EXERCISE ::
Below are the entries; return every line among them that holds the word "ScalarE".

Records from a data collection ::
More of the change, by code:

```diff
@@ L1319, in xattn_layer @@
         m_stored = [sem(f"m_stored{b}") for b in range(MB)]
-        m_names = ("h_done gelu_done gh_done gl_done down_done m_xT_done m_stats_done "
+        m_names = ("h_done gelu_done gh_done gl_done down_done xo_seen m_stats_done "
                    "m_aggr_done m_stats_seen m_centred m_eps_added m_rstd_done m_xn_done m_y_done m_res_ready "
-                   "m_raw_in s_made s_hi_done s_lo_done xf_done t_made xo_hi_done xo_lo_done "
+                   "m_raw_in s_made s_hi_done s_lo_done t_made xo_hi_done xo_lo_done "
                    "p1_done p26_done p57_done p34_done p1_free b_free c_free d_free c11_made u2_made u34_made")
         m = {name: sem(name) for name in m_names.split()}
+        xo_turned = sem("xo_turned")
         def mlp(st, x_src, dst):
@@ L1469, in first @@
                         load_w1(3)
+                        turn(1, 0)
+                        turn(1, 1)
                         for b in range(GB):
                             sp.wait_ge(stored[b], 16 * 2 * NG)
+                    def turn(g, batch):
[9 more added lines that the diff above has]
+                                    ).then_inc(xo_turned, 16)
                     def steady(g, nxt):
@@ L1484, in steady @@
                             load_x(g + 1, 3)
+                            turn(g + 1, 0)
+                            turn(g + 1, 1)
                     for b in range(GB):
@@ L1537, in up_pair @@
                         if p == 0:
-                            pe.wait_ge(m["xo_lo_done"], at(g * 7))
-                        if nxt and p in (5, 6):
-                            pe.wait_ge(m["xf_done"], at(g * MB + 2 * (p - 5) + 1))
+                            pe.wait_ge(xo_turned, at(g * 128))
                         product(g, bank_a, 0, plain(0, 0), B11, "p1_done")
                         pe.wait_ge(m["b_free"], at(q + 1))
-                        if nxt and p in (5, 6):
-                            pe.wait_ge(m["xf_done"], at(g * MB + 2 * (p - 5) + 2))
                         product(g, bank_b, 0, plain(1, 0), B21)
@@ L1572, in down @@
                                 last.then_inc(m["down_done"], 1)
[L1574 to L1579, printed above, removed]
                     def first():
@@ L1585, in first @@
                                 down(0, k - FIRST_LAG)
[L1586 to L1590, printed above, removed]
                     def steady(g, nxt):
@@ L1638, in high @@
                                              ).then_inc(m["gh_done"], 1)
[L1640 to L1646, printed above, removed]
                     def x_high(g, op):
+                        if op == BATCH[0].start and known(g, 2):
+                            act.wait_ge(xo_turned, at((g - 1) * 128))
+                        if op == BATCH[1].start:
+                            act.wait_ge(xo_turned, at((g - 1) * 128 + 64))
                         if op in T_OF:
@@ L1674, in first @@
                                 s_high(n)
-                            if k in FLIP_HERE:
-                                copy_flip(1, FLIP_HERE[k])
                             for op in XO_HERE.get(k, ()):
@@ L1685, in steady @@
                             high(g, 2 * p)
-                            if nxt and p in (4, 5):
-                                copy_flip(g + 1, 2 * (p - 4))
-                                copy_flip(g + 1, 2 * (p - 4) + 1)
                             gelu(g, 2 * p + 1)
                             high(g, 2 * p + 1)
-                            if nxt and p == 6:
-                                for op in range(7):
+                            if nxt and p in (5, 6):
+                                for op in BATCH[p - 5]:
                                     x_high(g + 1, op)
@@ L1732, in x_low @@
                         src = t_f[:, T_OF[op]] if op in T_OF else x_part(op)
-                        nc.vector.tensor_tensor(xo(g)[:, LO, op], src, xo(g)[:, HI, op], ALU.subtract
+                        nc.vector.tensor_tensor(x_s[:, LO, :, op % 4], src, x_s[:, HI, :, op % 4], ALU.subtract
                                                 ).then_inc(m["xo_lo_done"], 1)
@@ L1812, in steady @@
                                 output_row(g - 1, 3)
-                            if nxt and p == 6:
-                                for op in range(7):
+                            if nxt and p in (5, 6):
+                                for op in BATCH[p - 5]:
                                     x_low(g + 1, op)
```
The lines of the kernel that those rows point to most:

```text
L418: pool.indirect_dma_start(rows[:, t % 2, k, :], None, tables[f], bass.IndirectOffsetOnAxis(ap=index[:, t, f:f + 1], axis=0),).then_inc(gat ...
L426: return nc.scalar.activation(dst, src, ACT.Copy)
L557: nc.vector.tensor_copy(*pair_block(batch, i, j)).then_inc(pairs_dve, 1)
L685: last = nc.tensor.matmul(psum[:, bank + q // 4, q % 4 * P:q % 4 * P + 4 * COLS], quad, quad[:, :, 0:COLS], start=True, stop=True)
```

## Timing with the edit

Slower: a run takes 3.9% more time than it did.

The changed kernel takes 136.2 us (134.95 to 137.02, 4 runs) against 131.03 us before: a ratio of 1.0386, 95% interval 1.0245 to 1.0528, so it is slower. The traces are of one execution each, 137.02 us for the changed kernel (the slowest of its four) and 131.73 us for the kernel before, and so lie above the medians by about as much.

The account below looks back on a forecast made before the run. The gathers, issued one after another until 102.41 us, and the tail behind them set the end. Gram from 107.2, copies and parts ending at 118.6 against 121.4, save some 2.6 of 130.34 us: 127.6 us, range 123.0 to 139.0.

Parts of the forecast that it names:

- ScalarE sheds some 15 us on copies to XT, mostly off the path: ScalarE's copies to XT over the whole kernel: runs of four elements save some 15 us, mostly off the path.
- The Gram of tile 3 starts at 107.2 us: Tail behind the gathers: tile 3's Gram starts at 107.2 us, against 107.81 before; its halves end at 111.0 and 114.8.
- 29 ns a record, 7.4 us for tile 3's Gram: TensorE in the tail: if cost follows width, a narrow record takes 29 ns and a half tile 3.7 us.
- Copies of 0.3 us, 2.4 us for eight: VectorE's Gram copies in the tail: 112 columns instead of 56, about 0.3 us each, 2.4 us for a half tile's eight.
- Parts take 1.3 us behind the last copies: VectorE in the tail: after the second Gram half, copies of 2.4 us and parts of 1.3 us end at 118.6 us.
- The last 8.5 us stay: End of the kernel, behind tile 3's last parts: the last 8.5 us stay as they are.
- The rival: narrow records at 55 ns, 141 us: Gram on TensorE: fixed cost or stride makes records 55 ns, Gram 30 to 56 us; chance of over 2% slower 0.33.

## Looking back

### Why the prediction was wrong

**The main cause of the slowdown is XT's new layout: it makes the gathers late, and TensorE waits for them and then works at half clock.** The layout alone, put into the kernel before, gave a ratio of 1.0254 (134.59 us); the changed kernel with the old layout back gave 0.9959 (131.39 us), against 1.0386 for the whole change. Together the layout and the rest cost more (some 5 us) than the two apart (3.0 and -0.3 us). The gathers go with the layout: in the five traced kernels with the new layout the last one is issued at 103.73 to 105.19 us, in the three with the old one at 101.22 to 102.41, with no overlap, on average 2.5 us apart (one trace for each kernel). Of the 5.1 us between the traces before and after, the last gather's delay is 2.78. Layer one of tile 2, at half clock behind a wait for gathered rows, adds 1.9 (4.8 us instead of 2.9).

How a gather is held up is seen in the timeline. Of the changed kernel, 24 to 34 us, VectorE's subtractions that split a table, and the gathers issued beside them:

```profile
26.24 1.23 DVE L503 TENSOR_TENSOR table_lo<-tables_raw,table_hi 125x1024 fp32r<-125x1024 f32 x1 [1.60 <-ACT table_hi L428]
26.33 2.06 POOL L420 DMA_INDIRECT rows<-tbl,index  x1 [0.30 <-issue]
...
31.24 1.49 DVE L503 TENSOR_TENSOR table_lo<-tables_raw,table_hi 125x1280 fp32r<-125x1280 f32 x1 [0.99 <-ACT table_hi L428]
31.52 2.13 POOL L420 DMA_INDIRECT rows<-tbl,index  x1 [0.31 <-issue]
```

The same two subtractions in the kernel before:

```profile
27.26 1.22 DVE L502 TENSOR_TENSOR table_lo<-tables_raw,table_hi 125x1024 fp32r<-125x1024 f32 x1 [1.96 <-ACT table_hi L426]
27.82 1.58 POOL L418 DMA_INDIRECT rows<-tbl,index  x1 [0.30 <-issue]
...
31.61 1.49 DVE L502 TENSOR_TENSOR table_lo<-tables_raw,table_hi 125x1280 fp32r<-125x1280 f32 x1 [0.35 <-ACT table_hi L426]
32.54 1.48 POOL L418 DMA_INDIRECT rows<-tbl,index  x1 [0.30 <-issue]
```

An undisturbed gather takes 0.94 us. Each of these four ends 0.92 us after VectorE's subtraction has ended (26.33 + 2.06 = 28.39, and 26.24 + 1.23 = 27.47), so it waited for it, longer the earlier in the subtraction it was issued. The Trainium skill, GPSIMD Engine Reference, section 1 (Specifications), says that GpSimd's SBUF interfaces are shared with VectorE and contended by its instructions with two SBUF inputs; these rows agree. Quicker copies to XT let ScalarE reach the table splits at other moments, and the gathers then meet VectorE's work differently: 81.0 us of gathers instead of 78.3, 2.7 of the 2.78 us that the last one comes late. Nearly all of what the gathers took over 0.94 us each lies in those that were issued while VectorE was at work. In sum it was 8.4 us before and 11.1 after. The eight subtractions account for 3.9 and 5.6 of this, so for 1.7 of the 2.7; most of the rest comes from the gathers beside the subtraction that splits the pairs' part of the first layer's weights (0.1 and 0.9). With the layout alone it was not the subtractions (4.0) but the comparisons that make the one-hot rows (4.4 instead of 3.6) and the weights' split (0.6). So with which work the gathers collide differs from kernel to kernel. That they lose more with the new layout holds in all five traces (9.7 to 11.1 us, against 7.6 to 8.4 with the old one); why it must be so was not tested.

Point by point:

REPLY TO THE EXERCISE ::
- ScalarE sheds some 15 us on copies to XT, mostly off the path: ScalarE's copies to XT over the whole kernel: runs of four elements save some 15 us, mostly off the path.
An undisturbed gather takes 0.94 us. Each of these four ends 0.92 us after VectorE's subtraction has ended (26.33 + 2.06 = 28.39, and 26.24 + 1.23 = 27.47), so it waited for it, longer the earlier in the subtraction it was issued. The Trainium skill, GPSIMD Engine Reference, section 1 (Specifications), says that GpSimd's SBUF interfaces are shared with VectorE and contended by its instructions with two SBUF inputs; these rows agree. Quicker copies to XT let ScalarE reach the table splits at other moments, and the gathers then meet VectorE's work differently: 81.0 us of gathers instead of 78.3, 2.7 of the 2.78 us that the last one comes late. Nearly all of what the gathers took over 0.94 us each lies in those that were issued while VectorE was at work. In sum it was 8.4 us before and 11.1 after. The eight subtractions account for 3.9 and 5.6 of this, so for 1.7 of the 2.7; most of the rest comes from the gathers beside the subtraction that splits the pairs' part of the first layer's weights (0.1 and 0.9). With the layout alone it was not the subtractions (4.0) but the comparisons that make the one-hot rows (4.4 instead of 3.6) and the weights' split (0.6). So with which work the gathers collide differs from kernel to kernel. That they lose more with the new layout holds in all five traces (9.7 to 11.1 us, against 7.6 to 8.4 with the old one); why it must be so was not tested.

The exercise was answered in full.